Brussels, 20 September 2010
Digital Agenda: Commission spells out plan to boost investment in broadband
The European Commission has today outlined how best to encourage private and public investment in fast and ultra-fast broadband networks. These will be essential to realising the commitments in the Digital Agenda for Europe to give every European access to basic broadband by 2013 and fast and ultra-fast broadband by 2020 (see IP/10/581, MEMO/10/199 and MEMO/10/200). In its Communication, the Commission calls on EU Member States to introduce operational broadband plans for high and ultra high speed networks with concrete implementing measures, it provides guidance on how to cut investment costs and indicates how public authorities may support broadband investment, including making better use of EU funds. It also announces plans by the European Commission and the European Investment Bank to bring forward broadband finance instruments. The Communication forms part of a package of broadband measures presented by the Commission today (see IP/10/1142).

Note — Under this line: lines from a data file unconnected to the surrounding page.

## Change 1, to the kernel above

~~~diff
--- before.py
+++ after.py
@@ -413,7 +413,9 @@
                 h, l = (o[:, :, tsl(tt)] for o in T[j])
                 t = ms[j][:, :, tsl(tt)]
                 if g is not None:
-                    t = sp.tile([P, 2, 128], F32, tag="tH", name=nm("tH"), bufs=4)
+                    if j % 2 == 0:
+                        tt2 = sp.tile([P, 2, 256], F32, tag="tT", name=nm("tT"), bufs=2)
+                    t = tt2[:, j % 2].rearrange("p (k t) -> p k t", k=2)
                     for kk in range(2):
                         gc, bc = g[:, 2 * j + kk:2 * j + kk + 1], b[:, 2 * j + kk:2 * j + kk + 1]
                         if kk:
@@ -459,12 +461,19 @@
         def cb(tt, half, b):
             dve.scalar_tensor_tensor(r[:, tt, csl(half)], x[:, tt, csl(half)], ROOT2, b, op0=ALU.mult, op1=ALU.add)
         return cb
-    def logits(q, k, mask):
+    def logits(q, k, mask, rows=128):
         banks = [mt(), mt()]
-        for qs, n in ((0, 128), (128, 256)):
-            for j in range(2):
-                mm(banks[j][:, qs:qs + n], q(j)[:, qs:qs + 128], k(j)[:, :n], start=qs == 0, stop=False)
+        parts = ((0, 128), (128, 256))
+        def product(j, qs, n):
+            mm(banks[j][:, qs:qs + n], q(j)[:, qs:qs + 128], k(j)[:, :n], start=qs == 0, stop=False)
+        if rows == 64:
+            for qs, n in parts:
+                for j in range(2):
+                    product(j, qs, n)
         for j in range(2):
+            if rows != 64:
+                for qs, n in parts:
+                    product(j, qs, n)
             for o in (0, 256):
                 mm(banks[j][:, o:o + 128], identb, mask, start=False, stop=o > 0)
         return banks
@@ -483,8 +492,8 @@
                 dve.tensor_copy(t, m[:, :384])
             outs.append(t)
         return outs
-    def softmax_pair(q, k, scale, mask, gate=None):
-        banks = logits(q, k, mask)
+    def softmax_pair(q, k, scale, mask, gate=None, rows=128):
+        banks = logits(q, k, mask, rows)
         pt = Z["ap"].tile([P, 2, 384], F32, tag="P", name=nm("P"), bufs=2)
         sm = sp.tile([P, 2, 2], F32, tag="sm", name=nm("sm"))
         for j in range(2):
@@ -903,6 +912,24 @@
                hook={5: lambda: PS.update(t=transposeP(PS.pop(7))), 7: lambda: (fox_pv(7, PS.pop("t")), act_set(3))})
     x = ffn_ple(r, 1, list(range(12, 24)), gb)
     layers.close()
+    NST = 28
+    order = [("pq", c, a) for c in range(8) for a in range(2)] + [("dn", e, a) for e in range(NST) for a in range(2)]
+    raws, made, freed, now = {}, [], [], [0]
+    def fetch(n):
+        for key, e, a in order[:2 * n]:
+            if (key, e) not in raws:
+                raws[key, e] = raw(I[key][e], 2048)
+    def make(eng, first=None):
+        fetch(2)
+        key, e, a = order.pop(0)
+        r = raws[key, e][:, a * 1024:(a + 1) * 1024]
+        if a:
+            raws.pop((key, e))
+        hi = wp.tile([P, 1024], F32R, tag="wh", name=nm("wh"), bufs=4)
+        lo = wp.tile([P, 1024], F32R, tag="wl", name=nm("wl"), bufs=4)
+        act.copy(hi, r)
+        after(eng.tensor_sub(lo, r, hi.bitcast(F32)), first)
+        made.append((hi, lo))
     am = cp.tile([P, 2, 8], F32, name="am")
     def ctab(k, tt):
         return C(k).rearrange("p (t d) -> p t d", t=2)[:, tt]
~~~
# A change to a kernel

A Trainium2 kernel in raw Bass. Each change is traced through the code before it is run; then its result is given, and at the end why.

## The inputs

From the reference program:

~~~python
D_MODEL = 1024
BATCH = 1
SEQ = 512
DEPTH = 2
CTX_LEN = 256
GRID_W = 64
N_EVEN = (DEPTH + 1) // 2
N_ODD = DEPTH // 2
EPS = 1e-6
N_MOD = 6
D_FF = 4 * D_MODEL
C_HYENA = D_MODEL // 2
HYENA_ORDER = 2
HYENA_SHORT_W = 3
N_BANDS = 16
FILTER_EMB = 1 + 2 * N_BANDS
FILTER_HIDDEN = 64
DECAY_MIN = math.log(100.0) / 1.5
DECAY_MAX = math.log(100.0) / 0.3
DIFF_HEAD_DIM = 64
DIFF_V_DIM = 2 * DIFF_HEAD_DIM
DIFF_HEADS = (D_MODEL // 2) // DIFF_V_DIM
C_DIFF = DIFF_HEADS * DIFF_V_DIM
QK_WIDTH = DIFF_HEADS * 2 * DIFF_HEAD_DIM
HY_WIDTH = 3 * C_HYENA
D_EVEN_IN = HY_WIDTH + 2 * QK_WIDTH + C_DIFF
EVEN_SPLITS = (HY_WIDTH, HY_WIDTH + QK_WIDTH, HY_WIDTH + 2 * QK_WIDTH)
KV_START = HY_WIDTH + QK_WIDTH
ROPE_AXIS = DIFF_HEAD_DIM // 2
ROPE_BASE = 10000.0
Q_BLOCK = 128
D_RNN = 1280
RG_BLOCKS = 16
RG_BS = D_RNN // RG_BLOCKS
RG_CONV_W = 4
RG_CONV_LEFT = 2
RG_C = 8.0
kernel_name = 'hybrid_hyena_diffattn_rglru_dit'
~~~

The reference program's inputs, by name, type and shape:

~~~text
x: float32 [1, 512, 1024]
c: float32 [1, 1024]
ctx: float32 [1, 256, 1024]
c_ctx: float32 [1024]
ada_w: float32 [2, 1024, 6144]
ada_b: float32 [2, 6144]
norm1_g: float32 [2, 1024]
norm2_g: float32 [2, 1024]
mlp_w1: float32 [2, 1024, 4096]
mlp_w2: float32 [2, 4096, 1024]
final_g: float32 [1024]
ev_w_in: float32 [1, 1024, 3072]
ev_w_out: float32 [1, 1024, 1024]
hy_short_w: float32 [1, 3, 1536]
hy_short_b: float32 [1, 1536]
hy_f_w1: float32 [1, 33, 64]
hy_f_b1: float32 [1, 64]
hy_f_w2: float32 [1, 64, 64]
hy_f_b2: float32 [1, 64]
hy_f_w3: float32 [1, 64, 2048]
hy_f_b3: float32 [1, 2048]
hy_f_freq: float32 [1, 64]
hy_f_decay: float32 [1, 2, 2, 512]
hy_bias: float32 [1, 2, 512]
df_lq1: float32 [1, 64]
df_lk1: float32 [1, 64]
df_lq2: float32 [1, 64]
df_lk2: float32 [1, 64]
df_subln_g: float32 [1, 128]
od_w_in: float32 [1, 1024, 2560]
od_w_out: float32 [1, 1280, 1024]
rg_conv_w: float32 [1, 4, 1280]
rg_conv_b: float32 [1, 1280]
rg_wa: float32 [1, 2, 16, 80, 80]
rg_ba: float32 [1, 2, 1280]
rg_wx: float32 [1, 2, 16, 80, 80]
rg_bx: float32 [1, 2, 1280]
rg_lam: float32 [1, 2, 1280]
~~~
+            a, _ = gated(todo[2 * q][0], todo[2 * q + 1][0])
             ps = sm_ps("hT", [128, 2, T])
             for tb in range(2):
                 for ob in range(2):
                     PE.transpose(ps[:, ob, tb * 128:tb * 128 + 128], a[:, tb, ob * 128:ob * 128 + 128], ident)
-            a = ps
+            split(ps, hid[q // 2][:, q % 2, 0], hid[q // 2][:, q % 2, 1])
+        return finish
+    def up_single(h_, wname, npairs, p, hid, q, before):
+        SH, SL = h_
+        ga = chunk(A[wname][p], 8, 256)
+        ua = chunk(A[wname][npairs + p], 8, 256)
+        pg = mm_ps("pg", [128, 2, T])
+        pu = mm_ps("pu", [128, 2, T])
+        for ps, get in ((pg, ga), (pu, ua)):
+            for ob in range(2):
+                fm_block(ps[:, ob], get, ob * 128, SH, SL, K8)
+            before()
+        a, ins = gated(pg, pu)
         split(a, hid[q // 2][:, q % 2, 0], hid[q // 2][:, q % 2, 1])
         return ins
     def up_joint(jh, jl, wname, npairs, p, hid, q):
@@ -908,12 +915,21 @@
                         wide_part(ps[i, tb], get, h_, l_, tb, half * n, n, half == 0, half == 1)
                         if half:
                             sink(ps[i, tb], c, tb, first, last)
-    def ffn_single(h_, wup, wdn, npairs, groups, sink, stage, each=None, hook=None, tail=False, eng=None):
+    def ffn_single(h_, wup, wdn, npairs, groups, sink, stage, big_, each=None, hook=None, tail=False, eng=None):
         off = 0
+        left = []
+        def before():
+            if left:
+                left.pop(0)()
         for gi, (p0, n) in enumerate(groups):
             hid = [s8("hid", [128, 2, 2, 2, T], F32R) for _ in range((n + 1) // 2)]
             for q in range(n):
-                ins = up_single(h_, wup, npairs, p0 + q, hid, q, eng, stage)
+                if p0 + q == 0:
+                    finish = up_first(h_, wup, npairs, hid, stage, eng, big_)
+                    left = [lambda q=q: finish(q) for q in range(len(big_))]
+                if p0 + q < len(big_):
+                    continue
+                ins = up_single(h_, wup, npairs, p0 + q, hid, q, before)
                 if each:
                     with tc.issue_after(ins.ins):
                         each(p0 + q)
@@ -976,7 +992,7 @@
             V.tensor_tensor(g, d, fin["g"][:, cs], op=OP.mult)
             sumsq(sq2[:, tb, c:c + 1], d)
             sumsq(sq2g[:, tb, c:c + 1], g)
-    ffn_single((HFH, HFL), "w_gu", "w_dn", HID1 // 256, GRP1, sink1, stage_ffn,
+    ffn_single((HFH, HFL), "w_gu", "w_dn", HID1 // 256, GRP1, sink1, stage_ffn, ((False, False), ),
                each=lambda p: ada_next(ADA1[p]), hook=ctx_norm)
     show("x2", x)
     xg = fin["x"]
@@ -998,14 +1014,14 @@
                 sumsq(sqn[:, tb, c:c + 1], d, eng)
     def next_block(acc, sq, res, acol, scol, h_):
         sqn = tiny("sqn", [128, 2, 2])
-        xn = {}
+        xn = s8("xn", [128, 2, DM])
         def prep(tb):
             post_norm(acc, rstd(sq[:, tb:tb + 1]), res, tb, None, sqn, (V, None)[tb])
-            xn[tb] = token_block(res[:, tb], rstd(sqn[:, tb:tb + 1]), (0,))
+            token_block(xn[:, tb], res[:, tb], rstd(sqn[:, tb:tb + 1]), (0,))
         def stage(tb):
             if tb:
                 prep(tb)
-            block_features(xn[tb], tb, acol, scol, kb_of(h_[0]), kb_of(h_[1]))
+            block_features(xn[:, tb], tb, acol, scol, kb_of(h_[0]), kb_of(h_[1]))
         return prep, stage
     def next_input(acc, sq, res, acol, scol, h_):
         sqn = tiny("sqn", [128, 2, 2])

Bringing the high speeds to all parts of Europe will require substantial investment and enhance infrastructure competition. The Communication adopted by the Commission today outlines the policy and practical steps the Commission and Member States can take to trigger the €180 to € 270 billion of investment required to bring fast broadband to all households by 2020.
To achieve this, the Commission:
Asks all Member States to adopt an operational broadband plan with concrete implementing measures including provisions for the necessary funding. Although many EU Member States already have a national broadband strategy, the Commission is calling on all Member State to ensure that they have fully operational plans for ultra-high speed networks with concrete implementing measures to achieve their targets
Encourages Regional and Local Authorities to promote investment by reducing costs. It is estimated that around 80% of the costs of deploying new infrastructure are civil engineering costs and these can be greatly reduced by town planning and coordination measures and setting the right regulatory environment
Announces plans by the European Commission and the European Investment Bank to bring forward broadband finance instruments. Concrete proposals for new instruments will be unveiled by spring 2011. The European Investment Bank (EIB) already lends an average of €2bn each year to economically viable broadband projects. Recent beneficiaries have for instance included the French broadband operator Iliad, the Finnish operator DNA and the Portuguese operator Zon. The EIB's involvement in broadband financing is planned to increase as the Bank re-focuses its lending strategy on the Europe 2020 priorities. The EIB involvement will have a catalytic effect on other banks bringing in more funds for broadband and could underpin gross investment up to 15 times greater than the EIB's initial contribution.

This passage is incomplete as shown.